Brianna’s concentration appears to be genuine, unforced. He envies her this childlike enthusiasm, so different from her frequently sulky, peevish mood.
Teenaged mistress! What else can you expect.
In fact, Brianna is (nearly) twenty years old.
Her birthday is next month, January. Zodiac sign Capricorn (she’d told Cassidy).
Should a year’s difference matter? If/when his wife discovers
the liaison, if/when he decides to reveal it to her, an affair with a twenty-year-old seems slightly less reprehensible than an affair with a teenager.
In fact, a teenager known to the family, daughter of friends in Fair Hills.

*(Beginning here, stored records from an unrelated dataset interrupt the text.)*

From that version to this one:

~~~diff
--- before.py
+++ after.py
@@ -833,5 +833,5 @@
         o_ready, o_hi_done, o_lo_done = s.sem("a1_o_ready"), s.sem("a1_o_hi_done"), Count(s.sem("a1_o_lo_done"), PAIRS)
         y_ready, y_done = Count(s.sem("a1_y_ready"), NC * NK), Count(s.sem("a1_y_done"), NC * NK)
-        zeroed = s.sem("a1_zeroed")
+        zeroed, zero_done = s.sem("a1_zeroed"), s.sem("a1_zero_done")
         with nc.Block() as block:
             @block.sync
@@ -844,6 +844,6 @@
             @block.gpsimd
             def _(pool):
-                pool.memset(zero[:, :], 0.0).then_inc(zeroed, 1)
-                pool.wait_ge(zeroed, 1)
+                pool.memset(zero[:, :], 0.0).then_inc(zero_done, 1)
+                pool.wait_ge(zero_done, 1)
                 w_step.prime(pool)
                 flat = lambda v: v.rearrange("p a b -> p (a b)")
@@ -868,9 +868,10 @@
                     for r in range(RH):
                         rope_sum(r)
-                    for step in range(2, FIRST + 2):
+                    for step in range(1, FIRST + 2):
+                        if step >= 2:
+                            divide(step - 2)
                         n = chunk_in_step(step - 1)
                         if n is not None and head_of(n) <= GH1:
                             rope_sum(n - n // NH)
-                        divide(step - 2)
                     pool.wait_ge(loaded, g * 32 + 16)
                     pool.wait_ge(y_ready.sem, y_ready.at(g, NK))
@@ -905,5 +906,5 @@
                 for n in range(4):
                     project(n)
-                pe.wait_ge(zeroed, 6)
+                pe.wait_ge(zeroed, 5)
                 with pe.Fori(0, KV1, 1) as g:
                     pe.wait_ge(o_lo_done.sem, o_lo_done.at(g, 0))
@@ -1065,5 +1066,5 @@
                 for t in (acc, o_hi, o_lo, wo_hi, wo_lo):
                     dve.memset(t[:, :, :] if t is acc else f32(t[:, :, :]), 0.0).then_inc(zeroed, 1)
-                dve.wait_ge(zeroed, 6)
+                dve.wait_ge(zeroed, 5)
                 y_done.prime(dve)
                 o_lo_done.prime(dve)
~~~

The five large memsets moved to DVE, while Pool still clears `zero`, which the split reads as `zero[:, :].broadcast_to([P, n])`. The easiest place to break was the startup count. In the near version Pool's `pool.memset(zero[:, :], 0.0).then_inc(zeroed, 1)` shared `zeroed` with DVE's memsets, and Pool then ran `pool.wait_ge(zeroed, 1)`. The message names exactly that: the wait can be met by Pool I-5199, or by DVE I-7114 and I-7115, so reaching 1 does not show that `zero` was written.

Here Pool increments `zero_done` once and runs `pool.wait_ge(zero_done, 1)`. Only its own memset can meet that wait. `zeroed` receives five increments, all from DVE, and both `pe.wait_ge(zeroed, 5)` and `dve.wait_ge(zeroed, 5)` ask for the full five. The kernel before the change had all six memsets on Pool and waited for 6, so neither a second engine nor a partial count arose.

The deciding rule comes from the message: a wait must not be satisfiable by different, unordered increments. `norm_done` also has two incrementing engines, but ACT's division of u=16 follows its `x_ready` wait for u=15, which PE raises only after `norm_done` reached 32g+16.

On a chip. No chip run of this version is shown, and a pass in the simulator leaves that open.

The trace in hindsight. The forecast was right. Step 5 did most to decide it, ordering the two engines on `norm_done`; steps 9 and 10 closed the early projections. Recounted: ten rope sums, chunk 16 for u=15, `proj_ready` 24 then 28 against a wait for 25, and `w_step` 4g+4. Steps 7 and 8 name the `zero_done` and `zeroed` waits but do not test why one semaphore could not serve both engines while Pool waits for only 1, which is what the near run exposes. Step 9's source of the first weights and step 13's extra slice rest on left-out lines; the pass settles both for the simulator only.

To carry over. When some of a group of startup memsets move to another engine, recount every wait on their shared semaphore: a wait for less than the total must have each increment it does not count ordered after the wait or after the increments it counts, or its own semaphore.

Cassidy winces, considering. Feels like a thorn or thistle in his throat, isn’t sure if he needs to cough, or to laugh.
Bastard, what the hell are you doing? Why’s it feel so good?
Waves glittering to the horizon, pewter-colored, hypnotic. Cassidy is reminded of how he’d once purchased a ticket for a chartered boat out of Provincetown, taking passengers on a five-hour excursion out into the Atlantic. Fifteen miles from land? Fifteen knots?
Open ocean, immense sky, rocking boat, no sight of land. Mild sensation of panic.
After three hours the guide summoned passengers to hurry to the railing, the Provincetown Princess was cutting through a plankton path: a wide swath of ocean stretching out of sight where fish were feeding, thousands of fish, millions of fish, writhing silvery bodies in the dark water, savagely feeding, frenzied activity of a kind that Cassidy had never seen before, that left him appalled and shaken.
It was explained to observers that a concentration of plankton had drawn swarms of small fish to the area, in the millions; the concentration of small fish attracted larger fish, which devoured the smaller fish; and these predators attracted larger predators, to devour them. The popular term was feeding frenzy.